The simple NDS described in the above five paragraphs are not compatible with the existing standard data formats (i.e., the storage layout for a two-dimensional array). There is great resistance to changing data formats that have been used for a long time, and this is especially so for major programming languages such as Fortran and C. Also, libraries for dense linear algebra (e.g., LAPACK, LINPACK, and ESSL) all support packed-format symmetric/triangular arrays. Again, the simple NDS are not compatible. A compelling reason for this resistance is portability: If one changes the input layout used by a library subroutine/function, existing software which calls that library subroutine/function will not be operational. Therefore, we introduce modifications to our simple NDS: block hybrid format (BHF), which uses no additional storage over the standard data formats of dense linear algebra. In BHF we store the triangular part of a trapezoidal matrix in packed format and the rectangular part as a general matrix (full format). In most cases, using BHF solves the portability replacement problem, since a new routine would then accept standard formats, convert them to BHF, compute on BHF, and convert BHF back to the standard formats.
In Section 2 we describe some basic algorithmic and architectural results as a rationale for the work we are presenting. In Section 3 we describe both simple square blocked full formats and simple square blocked full hybrid formats for dense matrix arrays. We describe an algorithm for Gaussian elimination with partial pivoting for the first type of storage. We then give performance results on an IBM POWER3 processor for the hybrid format and compare them with the LAPACK DGETRF algorithm. This latter algorithm is a backward-compatible replacement for the LAPACK DGETRF routine. In Section 4 we describe column-major, square blocked packed formats for symmetric/ triangular arrays and show that they generalize both the standard packed and full arrays used by dense linear algebra algorithms. We also describe a BHF version of this simple NDS. For both types of NDS we describe an associated Cholesky factorization algorithm. Also, performance results on an IBM POWER3 processor for both algorithms and LAPACKs DPOTRF/DPPTRF are compared. The BHF algorithm is a backward-compatible replacement for the LAPACK DPPTRF routine. In Section 5 we describe a new storage layout for symmetric indefinite factorization and describe new algorithms that use it. They combine the advantages of both LAPACK algorithms for this problem: Their factorization performance is better than that of the LAPACK full storage layout algorithms, and their memory requirement is only slightly greater than that of the LAPACK packed storage algorithms. Our new algorithms, called DBSSV, DBSTRF, and DBSTRS, are now part of ESSL [12]. Sections 6 to 8 (on vectors, recursion, and BLAS) briefly describe how the NDS affect or are affected by these three subjects. In Section 9 we briefly describe kernel routines for IBM platforms. In Section 10 we give a summary and present our conclusions.
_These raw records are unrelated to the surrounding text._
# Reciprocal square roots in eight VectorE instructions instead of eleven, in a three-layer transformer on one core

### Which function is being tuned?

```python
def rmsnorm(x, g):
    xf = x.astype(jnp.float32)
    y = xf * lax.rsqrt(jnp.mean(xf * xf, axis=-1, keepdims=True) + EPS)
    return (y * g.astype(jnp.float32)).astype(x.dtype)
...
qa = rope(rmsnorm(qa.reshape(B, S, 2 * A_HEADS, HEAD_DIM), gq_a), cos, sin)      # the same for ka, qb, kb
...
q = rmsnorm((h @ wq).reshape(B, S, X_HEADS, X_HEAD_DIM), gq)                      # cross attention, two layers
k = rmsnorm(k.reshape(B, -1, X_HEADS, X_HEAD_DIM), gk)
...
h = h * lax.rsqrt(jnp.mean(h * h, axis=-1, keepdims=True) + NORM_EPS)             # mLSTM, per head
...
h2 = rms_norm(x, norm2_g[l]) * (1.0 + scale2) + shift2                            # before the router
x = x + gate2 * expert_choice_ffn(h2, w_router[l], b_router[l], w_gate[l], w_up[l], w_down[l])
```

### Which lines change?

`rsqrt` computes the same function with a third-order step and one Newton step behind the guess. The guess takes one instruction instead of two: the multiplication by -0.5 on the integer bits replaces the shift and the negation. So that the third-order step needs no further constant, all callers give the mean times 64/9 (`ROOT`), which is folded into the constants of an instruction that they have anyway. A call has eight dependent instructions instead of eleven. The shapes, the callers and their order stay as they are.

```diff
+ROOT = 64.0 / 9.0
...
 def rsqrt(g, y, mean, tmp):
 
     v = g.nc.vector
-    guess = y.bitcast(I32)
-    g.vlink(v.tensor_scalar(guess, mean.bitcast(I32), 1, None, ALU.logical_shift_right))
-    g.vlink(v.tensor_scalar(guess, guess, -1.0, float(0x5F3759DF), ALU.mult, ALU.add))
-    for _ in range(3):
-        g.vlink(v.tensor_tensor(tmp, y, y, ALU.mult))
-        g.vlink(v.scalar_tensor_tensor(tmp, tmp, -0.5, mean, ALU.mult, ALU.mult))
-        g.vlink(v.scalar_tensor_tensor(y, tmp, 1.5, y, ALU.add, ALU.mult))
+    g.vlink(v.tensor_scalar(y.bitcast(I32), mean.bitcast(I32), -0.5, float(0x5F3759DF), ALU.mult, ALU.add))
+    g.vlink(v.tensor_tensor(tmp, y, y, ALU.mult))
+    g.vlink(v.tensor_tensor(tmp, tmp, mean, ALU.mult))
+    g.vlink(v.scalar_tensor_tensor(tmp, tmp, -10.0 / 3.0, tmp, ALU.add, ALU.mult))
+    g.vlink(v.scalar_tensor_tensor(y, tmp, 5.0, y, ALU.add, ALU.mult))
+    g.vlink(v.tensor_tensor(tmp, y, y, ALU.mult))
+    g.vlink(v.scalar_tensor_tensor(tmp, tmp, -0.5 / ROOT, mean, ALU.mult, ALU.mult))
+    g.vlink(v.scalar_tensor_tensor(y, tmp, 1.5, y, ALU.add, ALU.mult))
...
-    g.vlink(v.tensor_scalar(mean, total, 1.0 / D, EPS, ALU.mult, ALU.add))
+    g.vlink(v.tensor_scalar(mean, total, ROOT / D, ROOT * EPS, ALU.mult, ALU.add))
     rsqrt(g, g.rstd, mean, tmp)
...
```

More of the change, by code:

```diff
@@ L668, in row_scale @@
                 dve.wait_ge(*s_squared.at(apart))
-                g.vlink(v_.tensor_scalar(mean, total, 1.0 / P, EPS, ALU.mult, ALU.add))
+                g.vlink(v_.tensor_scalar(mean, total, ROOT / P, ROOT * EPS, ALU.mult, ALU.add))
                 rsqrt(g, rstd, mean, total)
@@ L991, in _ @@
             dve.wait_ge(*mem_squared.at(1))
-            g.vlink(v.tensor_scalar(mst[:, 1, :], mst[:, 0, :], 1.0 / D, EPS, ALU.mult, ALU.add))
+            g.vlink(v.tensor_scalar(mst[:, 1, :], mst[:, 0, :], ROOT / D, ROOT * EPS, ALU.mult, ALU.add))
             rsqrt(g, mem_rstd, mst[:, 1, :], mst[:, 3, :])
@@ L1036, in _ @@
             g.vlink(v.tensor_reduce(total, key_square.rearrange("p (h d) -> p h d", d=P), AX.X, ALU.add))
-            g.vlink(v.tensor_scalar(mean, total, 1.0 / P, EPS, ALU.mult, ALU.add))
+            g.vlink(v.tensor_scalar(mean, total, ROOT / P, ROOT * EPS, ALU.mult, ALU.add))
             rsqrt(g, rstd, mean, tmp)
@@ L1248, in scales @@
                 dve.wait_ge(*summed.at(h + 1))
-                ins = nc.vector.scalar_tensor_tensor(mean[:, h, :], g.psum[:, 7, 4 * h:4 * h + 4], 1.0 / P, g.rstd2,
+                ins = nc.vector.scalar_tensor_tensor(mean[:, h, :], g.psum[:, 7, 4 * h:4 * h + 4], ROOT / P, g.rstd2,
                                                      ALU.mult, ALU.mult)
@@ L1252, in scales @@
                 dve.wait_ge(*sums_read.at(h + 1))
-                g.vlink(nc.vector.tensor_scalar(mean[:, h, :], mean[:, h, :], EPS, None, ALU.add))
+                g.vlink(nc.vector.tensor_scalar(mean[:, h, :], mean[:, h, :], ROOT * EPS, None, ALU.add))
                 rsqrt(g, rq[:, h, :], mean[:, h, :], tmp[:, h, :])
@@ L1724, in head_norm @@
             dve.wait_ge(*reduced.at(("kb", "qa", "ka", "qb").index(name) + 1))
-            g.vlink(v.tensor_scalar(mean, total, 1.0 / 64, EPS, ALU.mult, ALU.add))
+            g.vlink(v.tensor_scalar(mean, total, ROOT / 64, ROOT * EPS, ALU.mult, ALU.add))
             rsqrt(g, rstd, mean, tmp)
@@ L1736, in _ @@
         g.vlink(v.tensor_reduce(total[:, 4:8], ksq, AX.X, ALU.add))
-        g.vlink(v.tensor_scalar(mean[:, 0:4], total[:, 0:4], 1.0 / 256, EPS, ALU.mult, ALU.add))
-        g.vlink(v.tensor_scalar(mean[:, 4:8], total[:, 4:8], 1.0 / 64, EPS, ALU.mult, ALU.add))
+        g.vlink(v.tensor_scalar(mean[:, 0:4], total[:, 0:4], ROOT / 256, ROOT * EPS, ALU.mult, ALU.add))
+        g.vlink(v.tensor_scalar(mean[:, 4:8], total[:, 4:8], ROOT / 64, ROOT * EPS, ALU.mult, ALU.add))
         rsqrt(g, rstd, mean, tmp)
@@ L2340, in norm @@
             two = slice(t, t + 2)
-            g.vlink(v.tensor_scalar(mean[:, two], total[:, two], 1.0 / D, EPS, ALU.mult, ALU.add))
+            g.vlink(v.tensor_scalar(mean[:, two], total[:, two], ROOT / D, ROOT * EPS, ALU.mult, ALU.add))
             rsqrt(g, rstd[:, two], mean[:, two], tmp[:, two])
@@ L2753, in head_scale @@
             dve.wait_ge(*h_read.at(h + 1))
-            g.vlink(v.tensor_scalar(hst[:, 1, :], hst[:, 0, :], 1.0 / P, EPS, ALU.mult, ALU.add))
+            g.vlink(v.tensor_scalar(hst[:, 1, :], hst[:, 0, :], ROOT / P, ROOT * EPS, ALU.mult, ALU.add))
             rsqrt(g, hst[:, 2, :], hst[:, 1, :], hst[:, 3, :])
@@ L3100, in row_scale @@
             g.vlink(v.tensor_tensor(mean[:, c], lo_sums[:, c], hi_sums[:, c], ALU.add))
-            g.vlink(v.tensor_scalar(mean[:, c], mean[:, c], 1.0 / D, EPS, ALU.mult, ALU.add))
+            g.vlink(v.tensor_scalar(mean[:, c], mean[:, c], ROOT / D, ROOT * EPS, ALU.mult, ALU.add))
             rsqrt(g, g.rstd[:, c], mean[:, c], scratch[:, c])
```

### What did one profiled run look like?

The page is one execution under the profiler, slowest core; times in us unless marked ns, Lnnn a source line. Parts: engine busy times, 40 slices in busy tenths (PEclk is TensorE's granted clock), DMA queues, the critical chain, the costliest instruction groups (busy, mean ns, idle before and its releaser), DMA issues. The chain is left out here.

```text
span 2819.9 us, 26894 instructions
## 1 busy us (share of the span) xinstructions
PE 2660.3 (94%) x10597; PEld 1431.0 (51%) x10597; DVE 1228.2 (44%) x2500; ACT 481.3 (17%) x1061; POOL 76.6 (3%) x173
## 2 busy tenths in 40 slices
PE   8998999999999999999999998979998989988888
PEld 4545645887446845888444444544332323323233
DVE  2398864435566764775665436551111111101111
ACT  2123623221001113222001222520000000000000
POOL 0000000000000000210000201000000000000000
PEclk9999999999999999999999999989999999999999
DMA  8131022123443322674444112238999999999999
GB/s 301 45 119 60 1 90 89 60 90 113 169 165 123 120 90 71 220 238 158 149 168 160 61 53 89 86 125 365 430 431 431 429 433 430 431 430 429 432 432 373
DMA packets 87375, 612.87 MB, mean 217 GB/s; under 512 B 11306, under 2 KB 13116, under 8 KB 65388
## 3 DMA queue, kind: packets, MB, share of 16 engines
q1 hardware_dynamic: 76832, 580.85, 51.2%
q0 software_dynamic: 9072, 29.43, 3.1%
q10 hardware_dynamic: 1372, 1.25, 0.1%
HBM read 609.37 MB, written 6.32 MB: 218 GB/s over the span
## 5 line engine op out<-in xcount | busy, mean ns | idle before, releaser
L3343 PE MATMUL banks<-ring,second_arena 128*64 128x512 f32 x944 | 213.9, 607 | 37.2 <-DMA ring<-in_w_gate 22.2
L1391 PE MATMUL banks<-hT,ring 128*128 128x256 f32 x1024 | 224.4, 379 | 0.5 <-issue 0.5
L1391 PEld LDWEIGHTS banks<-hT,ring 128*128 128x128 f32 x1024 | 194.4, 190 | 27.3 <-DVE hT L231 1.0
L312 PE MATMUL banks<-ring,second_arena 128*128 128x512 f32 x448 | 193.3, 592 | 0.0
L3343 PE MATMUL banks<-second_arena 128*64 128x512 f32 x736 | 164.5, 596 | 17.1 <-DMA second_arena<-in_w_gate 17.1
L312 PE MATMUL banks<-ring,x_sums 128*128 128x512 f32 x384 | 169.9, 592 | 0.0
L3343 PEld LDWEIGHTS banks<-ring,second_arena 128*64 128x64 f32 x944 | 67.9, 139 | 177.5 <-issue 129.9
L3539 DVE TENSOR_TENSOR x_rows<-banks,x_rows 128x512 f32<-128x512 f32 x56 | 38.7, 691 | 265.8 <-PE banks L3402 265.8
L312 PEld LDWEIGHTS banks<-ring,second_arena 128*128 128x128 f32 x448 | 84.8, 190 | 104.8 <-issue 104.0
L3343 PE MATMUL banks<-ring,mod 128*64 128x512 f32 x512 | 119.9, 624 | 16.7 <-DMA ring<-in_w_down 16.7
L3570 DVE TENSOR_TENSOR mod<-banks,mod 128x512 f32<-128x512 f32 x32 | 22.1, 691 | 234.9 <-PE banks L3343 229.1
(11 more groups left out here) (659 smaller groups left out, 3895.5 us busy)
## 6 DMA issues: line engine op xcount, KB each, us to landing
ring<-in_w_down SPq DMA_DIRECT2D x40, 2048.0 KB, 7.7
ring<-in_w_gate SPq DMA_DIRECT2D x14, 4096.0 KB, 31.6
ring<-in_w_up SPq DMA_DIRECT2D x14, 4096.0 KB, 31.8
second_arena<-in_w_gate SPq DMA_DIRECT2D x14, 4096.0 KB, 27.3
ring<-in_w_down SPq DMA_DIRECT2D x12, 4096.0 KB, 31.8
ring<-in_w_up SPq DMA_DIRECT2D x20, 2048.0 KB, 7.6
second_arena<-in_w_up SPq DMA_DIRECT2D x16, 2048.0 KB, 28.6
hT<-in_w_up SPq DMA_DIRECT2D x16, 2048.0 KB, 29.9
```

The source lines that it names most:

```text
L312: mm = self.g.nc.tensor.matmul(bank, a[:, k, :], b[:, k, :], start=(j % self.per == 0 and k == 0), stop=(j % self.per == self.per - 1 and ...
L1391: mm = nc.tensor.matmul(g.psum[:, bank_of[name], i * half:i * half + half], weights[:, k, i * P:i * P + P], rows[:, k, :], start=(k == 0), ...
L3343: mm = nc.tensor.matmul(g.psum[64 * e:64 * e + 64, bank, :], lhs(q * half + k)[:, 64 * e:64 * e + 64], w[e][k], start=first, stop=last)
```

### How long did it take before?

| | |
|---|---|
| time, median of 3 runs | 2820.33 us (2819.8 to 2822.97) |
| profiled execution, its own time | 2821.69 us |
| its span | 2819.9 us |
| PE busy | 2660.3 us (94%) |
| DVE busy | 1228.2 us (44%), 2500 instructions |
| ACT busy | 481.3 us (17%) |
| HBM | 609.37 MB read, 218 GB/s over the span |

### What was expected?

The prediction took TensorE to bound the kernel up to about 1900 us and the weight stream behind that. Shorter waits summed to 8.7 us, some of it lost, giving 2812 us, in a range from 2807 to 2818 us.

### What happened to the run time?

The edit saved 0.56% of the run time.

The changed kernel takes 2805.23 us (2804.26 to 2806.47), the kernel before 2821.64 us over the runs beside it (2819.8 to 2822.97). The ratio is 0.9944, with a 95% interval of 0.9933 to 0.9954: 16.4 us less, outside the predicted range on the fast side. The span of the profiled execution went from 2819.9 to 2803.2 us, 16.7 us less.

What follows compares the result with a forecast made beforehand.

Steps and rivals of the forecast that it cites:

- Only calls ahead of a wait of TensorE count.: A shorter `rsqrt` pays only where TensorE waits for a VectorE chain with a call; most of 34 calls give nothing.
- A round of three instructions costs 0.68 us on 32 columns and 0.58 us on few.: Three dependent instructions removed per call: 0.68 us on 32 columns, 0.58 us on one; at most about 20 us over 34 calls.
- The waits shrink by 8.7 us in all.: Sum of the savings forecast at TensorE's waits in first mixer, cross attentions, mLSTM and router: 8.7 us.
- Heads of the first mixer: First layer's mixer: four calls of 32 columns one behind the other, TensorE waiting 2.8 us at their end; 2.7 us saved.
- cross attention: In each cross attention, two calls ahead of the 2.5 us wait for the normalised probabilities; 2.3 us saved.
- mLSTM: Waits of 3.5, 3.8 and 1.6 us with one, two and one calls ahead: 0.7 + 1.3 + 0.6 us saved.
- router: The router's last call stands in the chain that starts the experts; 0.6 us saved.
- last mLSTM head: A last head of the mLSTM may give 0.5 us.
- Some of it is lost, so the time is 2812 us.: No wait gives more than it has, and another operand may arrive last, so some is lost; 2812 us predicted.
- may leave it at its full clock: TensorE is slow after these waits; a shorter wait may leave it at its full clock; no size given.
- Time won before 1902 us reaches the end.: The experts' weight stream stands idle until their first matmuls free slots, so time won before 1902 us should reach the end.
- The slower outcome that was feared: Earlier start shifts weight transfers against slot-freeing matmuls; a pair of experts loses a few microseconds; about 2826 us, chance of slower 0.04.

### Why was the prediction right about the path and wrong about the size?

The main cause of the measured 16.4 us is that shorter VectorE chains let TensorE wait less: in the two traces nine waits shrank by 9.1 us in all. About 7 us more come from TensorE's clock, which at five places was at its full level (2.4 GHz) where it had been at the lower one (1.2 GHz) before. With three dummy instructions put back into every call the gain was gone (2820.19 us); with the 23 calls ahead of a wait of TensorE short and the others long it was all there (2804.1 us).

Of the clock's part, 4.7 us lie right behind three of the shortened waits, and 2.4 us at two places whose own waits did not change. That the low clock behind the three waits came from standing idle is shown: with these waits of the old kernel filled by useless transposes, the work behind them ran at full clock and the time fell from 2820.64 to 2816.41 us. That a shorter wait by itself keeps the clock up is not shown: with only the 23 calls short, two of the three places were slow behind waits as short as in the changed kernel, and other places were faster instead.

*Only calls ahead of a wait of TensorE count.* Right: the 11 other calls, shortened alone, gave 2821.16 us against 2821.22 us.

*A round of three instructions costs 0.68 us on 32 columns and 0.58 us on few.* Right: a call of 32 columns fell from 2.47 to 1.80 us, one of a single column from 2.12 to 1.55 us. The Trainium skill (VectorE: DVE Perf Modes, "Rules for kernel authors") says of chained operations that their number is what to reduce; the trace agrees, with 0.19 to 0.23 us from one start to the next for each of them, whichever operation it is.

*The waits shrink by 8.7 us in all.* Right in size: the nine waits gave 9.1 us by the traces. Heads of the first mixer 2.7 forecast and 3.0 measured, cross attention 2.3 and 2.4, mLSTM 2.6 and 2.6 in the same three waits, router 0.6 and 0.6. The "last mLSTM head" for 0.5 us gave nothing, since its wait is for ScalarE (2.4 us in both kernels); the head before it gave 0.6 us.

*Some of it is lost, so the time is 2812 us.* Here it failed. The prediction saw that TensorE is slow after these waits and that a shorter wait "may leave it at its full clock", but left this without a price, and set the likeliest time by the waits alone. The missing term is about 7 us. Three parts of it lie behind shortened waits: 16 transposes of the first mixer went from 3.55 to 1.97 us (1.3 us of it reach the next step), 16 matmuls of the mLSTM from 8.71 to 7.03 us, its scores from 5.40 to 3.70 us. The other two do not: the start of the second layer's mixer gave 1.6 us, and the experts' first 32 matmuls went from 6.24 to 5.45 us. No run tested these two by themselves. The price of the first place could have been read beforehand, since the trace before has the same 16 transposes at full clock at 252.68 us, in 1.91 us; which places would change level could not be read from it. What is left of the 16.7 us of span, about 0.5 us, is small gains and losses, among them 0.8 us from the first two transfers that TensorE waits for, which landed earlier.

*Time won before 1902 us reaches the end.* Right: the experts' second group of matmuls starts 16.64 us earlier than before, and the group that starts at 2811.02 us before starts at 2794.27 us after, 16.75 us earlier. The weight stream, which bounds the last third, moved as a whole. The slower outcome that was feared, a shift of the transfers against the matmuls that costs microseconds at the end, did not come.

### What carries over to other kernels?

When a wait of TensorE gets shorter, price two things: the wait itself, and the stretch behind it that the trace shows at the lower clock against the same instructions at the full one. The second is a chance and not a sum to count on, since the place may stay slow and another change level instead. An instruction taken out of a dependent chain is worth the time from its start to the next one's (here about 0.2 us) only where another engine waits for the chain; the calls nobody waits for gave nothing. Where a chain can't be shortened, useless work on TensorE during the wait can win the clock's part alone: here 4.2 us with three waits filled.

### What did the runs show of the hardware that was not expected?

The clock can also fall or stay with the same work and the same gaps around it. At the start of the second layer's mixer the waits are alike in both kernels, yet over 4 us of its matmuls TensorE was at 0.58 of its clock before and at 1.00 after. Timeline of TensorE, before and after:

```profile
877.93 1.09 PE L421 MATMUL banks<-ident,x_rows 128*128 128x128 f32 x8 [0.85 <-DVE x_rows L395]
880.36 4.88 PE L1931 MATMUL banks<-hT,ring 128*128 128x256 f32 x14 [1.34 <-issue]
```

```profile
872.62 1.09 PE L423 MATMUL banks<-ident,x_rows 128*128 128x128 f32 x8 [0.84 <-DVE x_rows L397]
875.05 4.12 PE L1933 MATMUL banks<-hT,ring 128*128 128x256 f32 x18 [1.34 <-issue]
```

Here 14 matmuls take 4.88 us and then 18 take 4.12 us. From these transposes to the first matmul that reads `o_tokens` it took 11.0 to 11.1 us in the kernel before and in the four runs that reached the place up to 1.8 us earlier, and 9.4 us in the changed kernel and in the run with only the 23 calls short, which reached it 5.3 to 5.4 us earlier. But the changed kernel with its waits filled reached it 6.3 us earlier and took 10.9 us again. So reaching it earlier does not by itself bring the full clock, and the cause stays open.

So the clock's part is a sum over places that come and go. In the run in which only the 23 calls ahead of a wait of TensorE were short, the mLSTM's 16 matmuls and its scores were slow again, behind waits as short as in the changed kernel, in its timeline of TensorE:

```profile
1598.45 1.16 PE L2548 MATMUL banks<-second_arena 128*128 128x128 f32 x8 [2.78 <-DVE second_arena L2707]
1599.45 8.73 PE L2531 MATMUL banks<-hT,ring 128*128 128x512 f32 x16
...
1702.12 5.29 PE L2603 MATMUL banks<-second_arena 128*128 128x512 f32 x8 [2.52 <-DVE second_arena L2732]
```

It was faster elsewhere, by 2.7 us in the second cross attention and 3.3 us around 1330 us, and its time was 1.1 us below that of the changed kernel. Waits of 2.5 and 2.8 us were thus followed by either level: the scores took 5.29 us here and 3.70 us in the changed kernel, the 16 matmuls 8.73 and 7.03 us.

2. Rationale and underlying foundations of our approach
We describe some basic DLA algorithmic and architectural results as a rationale for why the combination of NDS and kernel routines works so well. The idea is to elucidate, somewhat, the Algorithms and Architecture approach [6]. We see that for DLA algorithms, an architecture with an FMA instruction has a significant advantage over one using a floating-point multiply followed by a floating-point add. First, we describe the linear transformation approach to producing DLA algorithms and use it as a foundation for producing their high-performance implementations as follows. Every simple DLA code has an associated block (submatrix) algorithm. This latter code consists entirely of level 3 L1 kernel routine calls. Each call of every L1 kernel routine runs at or near the peak performance rate when the NDS are used. In fact, the main part of each level 3 L1 kernel routine consists of performing a series of independent FMAs. Second, we reintroduce operation counts as an accurate measure of algorithm performance. This metric becomes meaningful again largely because of the manner in which our new data structures interact with the memory hierarchy. We demonstrate this by considering the example of Cholesky factorization. The entire algorithm consists of level 3 L1 kernel routine calls in which no data copy occurs when NDS are used. For each call, operation count is a good performance indicator of the pertinent level 3 L1 kernel. Thus, under these conditions, operation count is a good performance indicator for the entire Cholesky factorization. Next, we clarify three aspects of the LAPACK design that cause it to have performance inefficiencies. And finally, we show that the combination of NDS and kernel routines corrects all performance inefficiencies attributed to the LAPACK design.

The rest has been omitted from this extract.